La pandemia ha fatto emergere un problema che è centrale in bioetica, anche se spesso oscurato dalle cosiddette questioni di frontiera sull’inizio e fine vita, ossia il rapporto non sempre pacifico tra salute dell’individuo e salute della collettività. Il CNB lo ha preso in considerazione, sia nel primo parare dedicato al COVID, sia nel secondo a cui Lei fa riferimento.
Nel primo, Covid-19: La decisione clinica in condizioni di carenza di risorse e il criterio del “triage in emergenza pandemica”, la relazione tra la salute individuale del singolo e la salute di tutti assume connotazioni che non esiterei a definire tragiche. Ci si trova infatti di fronte ad uno dei dilemmi più difficili della bioetica clinica: non il conflitto tra due doveri, ma la necessità di orientarsi di fronte all’unico dovere di cura, spezzato in due, tra il dovere di curare al massimo il singolo paziente e il dovere di utilizzare al meglio risorse scarse. Il CNB risolve il dilemma nell’unico modo secondo me possibile, ricorrendo come criterio di scelta al criterio clinico, ossia alla valutazione, a parità di urgenza del bisogno di cura, della possibilità di trarre beneficio dall’intervento terapeutico. Sono esclusi tutti gli altri criteri possibili, come ad esempio il criterio dell’età. Il significato di questa scelta è di alto valore etico: ogni paziente va preso in considerazione, nessuno può essere escluso a priori, sulla base di un’appartenenza ad una determinata categoria.

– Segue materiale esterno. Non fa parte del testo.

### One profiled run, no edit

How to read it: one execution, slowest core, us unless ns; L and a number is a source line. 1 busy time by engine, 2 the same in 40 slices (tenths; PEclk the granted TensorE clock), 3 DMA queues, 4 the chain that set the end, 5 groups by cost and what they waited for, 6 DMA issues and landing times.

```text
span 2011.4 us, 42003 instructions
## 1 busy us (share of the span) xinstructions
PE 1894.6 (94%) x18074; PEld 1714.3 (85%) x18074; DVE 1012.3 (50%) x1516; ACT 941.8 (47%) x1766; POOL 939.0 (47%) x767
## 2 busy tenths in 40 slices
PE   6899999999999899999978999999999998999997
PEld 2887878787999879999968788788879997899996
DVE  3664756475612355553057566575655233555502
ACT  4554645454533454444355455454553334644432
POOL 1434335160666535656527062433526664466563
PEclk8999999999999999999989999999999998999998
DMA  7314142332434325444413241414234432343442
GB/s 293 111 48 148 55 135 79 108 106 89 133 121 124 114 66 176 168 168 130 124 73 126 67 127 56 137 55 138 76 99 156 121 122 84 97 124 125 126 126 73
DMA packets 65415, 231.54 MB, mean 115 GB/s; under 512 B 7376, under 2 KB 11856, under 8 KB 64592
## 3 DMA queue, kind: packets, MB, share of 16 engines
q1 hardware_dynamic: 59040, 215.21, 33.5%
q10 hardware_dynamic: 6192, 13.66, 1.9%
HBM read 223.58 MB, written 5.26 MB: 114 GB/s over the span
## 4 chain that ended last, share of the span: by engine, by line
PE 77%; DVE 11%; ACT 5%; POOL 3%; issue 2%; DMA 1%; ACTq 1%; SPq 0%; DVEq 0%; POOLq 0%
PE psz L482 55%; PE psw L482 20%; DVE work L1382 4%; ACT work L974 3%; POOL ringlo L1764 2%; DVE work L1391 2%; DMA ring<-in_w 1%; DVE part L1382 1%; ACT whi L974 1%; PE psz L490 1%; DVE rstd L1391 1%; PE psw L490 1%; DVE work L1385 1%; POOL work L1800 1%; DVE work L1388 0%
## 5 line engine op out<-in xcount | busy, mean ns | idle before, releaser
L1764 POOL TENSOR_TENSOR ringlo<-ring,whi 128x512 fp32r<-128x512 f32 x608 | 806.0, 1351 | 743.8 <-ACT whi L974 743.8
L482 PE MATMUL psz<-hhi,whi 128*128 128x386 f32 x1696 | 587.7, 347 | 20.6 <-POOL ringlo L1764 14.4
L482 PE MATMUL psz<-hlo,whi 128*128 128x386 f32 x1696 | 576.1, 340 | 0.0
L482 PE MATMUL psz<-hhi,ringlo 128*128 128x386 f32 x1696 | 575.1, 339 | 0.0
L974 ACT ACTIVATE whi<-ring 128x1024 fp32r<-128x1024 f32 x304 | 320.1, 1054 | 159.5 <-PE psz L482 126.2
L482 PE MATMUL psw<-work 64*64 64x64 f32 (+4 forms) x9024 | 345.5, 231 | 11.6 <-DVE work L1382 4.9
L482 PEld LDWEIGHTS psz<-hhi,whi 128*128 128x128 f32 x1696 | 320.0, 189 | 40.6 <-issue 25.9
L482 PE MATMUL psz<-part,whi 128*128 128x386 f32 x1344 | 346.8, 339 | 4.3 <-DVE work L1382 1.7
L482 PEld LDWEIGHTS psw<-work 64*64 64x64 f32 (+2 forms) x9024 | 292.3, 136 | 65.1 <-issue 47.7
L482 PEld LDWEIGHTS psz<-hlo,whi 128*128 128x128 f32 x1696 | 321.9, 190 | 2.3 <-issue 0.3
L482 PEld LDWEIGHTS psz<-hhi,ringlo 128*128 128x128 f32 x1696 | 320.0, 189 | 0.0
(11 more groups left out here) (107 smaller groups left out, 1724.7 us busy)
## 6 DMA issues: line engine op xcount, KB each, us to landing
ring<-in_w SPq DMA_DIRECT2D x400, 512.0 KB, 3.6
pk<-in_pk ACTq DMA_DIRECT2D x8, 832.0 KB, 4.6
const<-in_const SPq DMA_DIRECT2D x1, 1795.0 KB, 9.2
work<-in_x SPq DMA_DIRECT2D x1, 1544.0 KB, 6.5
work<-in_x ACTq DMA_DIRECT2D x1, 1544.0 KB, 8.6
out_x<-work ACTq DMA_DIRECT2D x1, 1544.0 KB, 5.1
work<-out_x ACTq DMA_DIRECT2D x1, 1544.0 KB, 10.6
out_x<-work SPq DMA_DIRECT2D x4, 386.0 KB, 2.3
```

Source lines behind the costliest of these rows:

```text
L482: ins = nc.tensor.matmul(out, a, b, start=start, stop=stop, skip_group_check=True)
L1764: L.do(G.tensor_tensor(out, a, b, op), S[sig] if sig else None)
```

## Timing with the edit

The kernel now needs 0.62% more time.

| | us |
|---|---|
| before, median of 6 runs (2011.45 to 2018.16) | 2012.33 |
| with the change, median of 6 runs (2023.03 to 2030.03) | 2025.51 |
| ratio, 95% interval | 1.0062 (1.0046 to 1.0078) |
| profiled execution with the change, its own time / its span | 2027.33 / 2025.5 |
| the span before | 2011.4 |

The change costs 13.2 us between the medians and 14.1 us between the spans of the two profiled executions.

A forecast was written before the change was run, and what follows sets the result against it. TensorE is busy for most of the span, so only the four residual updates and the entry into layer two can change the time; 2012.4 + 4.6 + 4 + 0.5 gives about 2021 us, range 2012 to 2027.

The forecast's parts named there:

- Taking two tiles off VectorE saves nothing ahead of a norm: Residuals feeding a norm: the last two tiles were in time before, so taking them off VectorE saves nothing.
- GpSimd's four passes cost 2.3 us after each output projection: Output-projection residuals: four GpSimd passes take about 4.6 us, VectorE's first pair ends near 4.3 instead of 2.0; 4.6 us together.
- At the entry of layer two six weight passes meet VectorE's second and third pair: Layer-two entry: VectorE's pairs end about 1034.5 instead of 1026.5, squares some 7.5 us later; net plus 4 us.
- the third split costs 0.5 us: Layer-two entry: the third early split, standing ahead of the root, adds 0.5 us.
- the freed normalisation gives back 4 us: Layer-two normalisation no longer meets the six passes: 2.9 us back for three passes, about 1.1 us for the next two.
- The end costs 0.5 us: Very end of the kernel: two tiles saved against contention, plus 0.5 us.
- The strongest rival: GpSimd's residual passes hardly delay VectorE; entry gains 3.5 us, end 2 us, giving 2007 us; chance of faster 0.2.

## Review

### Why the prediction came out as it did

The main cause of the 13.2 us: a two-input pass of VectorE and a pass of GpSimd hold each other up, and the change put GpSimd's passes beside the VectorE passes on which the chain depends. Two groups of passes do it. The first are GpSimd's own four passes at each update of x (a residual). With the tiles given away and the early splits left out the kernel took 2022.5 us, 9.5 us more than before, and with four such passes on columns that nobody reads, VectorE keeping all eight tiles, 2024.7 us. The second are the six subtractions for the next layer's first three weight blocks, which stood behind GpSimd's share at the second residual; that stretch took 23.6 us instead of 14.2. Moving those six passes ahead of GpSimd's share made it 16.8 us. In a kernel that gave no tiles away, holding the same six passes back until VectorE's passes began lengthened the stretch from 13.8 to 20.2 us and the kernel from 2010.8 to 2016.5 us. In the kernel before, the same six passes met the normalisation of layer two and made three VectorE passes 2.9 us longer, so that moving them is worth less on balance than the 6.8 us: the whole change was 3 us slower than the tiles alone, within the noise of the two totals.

Nel secondo parere Covid-19: salute pubblica, libertà individuale e solidarietà sociale il rapporto tra salute individuale e salute collettiva è preso in esame nell’ambito della valutazione delle misure di contenimento del contagio. Emergono quindi i grandi temi della libertà personale e della responsabilità sociale. Fino a che punto è possibile limitare le libertà personali, come di fatto è avvenuto durante il lock down, per salvaguardare un bene di primaria importanza come la salute pubblica? Il CNB giustifica la limitazione della libertà purché le misure prese siano appropriate, ossia proporzionate al pericolo per la salute e al tempo stesso temporanee. L’auspicio è anche che le misure di contenimento del contagio siano non imposte, ma condivise dai cittadini attraverso un processo di empowerment della consapevolezza. La parte più interessante è, quindi, quella dedicata alla responsabilità, che è vista nei suoi diversi risvolti, sia come responsabilità dell’individuo che come responsabilità della società. La responsabilità per la salute di tutti grava infatti su ogni individuo, e questo è evidente in caso di epidemie, proprio per la necessità di contenere il contagio, ma sarebbe un peso eccessivo se non ci fosse un’assunzione di responsabilità da parte della società. Spetta alla politica, quindi, in stretto e attento dialogo con la scienza, assumere le decisioni appropriate per farsi carico della salute di tutti, senza dimenticare neanche in casi di emergenza, in cui ad essere in pericolo è la salute fisica, le altre dimensioni della salute umana, da quella psichica a quella sociale. In questo senso particolare attenzione è rivolta nel parere al maggiore peso che sia l’emergenza che le misure prese per contenerla hanno sui gruppi più svantaggiati: dai minori agli anziani, dagli immigrati irregolari alle donne esposte a violenza domestica, dalle persone con disabilità a quelle private della libertà. Se l’epidemia dimostra la nostra interdipendenza c’è il rischio anche che accentui le diseguaglianze già esistenti e che ne crei di nuove. Se è vero che “siamo tutti nella stessa barca”, come ha detto Papa Francesco, è vero anche che i pesi che gravano su ognuno sono diversi, come diversa è la possibilità di salvarsi. Occorre quindi rileggere l’interdipendenza che segna le nostre vite secondo il principio di solidarietà.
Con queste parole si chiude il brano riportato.